Русские не только не укрепляли позицию Бородинского поля влево под прямым углом от дороги (то есть места, на котором произошло сражение), но и никогда до 25 го августа 1812 года не думали о том, чтобы сражение могло произойти на этом месте. Этому служит доказательством, во первых, то, что не только 25 го не было на этом месте укреплений, но что, начатые 25 го числа, они не были кончены и 26 го; во вторых, доказательством служит положение Шевардинского редута: Шевардинский редут, впереди той позиции, на которой принято сражение, не имеет никакого смысла. Для чего был сильнее всех других пунктов укреплен этот редут? И для чего, защищая его 24 го числа до поздней ночи, были истощены все усилия и потеряно шесть тысяч человек? Для наблюдения за неприятелем достаточно было казачьего разъезда. В третьих, доказательством того, что позиция, на которой произошло сражение, не была предвидена и что Шевардинский редут не был передовым пунктом этой позиции, служит то, что Барклай де Толли и Багратион до 25 го числа находились в убеждении, что Шевардинский редут есть левый фланг позиции и что сам Кутузов в донесении своем, писанном сгоряча после сражения, называет Шевардинский редут левым флангом позиции. Уже гораздо после, когда писались на просторе донесения о Бородинском сражении, было (вероятно, для оправдания ошибок главнокомандующего, имеющего быть непогрешимым) выдумано то несправедливое и странное показание, будто Шевардинский редут служил передовым постом (тогда как это был только укрепленный пункт левого фланга) и будто Бородинское сражение было принято нами на укрепленной и наперед избранной позиции, тогда как оно произошло на совершенно неожиданном и почти не укрепленном месте.

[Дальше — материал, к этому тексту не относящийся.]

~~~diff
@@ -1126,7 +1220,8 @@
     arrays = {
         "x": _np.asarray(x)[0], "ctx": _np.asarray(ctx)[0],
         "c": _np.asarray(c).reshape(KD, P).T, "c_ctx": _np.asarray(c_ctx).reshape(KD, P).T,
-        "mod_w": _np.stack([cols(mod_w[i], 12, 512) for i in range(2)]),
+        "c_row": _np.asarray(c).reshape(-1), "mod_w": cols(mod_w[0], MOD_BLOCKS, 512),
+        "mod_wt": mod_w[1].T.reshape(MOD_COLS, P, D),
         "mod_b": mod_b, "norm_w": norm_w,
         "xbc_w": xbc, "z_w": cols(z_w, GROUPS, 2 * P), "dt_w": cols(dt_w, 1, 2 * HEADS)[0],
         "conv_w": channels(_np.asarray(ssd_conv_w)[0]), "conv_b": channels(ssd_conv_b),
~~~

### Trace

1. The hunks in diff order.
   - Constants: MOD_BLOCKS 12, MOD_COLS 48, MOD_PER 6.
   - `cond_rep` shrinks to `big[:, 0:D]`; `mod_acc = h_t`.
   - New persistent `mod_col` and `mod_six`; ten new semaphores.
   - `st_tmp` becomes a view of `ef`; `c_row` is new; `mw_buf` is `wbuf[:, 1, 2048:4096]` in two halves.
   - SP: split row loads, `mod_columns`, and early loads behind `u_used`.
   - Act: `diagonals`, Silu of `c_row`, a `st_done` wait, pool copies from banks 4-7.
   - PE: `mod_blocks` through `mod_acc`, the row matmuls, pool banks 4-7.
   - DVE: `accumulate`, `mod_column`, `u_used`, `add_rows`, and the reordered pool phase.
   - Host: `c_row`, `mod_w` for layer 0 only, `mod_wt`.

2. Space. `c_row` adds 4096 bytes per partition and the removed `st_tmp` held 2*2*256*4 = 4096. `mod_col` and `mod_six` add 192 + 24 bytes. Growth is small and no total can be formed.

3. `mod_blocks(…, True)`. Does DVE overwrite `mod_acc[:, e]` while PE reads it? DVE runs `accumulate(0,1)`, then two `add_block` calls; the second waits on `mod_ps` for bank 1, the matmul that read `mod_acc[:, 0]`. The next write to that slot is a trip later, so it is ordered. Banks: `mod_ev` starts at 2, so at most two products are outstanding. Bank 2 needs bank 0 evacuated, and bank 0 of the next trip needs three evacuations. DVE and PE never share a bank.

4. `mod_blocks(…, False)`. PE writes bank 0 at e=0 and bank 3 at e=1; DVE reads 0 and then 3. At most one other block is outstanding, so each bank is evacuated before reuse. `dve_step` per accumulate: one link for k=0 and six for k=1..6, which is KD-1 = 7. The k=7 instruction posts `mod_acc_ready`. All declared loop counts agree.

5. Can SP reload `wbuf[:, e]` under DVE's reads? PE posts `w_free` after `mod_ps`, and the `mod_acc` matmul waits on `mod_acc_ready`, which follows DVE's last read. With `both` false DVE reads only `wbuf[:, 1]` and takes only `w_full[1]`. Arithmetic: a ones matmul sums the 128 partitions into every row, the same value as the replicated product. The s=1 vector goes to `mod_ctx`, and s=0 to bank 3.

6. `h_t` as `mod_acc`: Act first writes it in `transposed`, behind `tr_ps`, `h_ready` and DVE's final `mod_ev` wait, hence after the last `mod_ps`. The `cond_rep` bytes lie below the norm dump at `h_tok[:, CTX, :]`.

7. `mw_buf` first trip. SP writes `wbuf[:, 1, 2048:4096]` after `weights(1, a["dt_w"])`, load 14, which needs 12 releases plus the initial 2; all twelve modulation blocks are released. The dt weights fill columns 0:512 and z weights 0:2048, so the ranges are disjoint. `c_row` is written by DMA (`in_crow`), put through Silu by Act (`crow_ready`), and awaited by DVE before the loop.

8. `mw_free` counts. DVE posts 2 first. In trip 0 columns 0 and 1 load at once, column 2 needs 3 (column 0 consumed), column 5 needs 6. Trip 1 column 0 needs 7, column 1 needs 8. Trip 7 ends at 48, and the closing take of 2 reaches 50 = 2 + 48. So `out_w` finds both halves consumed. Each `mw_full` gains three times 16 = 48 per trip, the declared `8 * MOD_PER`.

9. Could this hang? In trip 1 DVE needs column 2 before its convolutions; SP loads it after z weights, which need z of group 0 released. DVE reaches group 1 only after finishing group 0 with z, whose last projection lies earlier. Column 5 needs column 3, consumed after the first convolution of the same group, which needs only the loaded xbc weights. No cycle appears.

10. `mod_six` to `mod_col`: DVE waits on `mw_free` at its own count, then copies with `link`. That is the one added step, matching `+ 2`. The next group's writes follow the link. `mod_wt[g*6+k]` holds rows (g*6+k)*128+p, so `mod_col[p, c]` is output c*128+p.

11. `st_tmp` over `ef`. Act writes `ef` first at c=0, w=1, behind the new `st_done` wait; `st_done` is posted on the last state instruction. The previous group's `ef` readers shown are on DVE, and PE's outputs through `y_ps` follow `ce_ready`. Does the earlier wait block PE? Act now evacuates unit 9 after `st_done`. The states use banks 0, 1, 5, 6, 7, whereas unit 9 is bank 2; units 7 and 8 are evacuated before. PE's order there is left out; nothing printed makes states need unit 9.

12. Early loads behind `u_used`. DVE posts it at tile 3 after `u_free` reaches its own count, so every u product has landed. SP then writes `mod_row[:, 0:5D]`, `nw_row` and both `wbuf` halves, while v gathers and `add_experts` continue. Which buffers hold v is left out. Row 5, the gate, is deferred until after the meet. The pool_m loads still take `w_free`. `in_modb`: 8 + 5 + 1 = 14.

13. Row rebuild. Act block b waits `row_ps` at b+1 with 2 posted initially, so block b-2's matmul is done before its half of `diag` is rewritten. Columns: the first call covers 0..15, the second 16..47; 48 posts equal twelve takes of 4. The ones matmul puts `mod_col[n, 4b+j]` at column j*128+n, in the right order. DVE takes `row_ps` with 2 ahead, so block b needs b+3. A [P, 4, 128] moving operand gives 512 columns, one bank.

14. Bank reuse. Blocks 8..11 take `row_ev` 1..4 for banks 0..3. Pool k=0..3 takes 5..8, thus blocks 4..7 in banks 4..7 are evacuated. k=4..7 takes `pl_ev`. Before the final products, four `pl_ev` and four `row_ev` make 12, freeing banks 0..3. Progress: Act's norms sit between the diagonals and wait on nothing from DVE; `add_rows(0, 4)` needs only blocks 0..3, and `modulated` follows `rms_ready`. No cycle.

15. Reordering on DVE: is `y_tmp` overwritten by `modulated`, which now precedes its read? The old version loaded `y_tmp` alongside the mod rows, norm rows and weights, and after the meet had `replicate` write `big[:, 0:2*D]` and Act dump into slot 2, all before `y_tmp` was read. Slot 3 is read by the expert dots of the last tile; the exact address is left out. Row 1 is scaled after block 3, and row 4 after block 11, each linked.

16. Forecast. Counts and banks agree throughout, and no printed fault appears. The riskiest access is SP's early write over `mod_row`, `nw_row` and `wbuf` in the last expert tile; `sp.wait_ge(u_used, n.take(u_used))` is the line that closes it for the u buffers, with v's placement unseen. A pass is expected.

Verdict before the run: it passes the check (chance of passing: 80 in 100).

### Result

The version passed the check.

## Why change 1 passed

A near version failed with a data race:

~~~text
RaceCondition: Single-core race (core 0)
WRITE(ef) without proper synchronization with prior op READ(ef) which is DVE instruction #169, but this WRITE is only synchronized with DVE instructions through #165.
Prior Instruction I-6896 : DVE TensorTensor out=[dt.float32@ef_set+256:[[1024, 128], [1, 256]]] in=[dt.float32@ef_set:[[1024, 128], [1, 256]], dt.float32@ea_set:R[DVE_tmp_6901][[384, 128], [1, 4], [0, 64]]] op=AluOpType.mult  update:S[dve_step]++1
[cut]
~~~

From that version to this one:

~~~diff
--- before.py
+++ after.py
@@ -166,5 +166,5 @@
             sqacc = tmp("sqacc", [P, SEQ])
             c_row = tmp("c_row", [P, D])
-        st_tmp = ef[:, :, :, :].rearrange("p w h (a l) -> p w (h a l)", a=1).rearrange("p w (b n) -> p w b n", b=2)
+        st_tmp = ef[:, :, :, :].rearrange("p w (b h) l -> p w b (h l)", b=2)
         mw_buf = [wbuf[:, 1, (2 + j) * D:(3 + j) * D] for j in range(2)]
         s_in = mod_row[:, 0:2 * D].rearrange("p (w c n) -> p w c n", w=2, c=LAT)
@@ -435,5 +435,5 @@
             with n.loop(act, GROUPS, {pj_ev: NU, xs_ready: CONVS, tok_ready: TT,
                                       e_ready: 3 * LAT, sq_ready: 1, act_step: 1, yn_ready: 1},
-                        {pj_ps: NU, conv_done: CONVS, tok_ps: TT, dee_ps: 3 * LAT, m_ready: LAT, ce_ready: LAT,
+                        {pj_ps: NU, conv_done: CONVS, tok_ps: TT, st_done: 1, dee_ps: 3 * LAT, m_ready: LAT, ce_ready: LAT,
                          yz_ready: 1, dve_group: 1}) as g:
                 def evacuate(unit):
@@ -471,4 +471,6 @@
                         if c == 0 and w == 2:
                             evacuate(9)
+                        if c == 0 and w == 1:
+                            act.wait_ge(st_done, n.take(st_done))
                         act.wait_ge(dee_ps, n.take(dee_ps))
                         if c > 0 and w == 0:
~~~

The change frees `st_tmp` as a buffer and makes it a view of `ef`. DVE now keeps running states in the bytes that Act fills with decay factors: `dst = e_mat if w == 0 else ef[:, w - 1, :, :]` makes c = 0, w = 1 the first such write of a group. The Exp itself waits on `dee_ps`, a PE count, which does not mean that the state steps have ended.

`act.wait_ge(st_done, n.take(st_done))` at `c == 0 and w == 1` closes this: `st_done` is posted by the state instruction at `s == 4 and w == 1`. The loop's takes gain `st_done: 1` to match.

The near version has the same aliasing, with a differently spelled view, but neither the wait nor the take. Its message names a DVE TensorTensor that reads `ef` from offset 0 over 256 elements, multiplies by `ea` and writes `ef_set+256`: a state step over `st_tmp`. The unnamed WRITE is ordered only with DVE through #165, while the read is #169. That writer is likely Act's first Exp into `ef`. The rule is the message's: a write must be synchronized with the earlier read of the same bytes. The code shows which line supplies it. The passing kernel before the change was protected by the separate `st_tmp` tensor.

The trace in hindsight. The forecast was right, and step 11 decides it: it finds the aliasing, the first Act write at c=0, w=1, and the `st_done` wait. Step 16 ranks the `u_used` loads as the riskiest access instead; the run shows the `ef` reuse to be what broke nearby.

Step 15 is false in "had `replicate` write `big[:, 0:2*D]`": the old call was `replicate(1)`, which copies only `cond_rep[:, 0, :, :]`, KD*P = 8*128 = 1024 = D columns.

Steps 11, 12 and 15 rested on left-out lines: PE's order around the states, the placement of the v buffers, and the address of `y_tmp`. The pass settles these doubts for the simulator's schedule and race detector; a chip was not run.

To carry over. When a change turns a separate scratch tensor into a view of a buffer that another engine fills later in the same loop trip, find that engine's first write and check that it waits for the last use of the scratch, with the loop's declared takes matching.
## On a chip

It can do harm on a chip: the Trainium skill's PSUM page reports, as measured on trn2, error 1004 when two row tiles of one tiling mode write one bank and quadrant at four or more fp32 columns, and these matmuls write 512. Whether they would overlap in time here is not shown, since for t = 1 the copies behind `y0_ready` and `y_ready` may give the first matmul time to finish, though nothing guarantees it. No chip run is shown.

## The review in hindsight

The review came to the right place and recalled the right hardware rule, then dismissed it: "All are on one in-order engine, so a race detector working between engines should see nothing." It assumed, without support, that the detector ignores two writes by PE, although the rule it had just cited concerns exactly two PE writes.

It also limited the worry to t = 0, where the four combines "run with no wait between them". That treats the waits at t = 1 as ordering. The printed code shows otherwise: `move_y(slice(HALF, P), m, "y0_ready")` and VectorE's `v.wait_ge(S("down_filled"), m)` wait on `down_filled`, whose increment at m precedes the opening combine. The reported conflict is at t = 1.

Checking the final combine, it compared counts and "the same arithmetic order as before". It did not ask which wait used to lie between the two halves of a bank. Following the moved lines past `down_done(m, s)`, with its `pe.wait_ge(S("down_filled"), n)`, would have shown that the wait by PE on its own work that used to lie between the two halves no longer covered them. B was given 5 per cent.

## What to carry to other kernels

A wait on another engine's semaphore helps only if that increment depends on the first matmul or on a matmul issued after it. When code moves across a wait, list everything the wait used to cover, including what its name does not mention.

Дело же, очевидно, было так: позиция была избрана по реке Колоче, пересекающей большую дорогу не под прямым, а под острым углом, так что левый фланг был в Шевардине, правый около селения Нового и центр в Бородине, при слиянии рек Колочи и Во йны. Позиция эта, под прикрытием реки Колочи, для армии, имеющей целью остановить неприятеля, движущегося по Смоленской дороге к Москве, очевидна для всякого, кто посмотрит на Бородинское поле, забыв о том, как произошло сражение.
Наполеон, выехав 24 го к Валуеву, не увидал (как говорится в историях) позицию русских от Утицы к Бородину (он не мог увидать эту позицию, потому что ее не было) и не увидал передового поста русской армии, а наткнулся в преследовании русского арьергарда на левый фланг позиции русских, на Шевардинский редут, и неожиданно для русских перевел войска через Колочу. И русские, не успев вступить в генеральное сражение, отступили своим левым крылом из позиции, которую они намеревались занять, и заняли новую позицию, которая была не предвидена и не укреплена. Перейдя на левую сторону Колочи, влево от дороги, Наполеон передвинул все будущее сражение справа налево (со стороны русских) и перенес его в поле между Утицей, Семеновским и Бородиным (в это поле, не имеющее в себе ничего более выгодного для позиции, чем всякое другое поле в России), и на этом поле произошло все сражение 26 го числа. В грубой форме план предполагаемого сражения и происшедшего сражения будет следующий:

Ежели бы Наполеон не выехал вечером 24 го числа на Колочу и не велел бы тотчас же вечером атаковать редут, а начал бы атаку на другой день утром, то никто бы не усомнился в том, что Шевардинский редут был левый фланг нашей позиции; и сражение произошло бы так, как мы его ожидали. В таком случае мы, вероятно, еще упорнее бы защищали Шевардинский редут, наш левый фланг; атаковали бы Наполеона в центре или справа, и 24 го произошло бы генеральное сражение на той позиции, которая была укреплена и предвидена. Но так как атака на наш левый фланг произошла вечером, вслед за отступлением нашего арьергарда, то есть непосредственно после сражения при Гридневой, и так как русские военачальники не хотели или не успели начать тогда же 24 го вечером генерального сражения, то первое и главное действие Бородинского сражения было проиграно еще 24 го числа и, очевидно, вело к проигрышу и того, которое было дано 26 го числа.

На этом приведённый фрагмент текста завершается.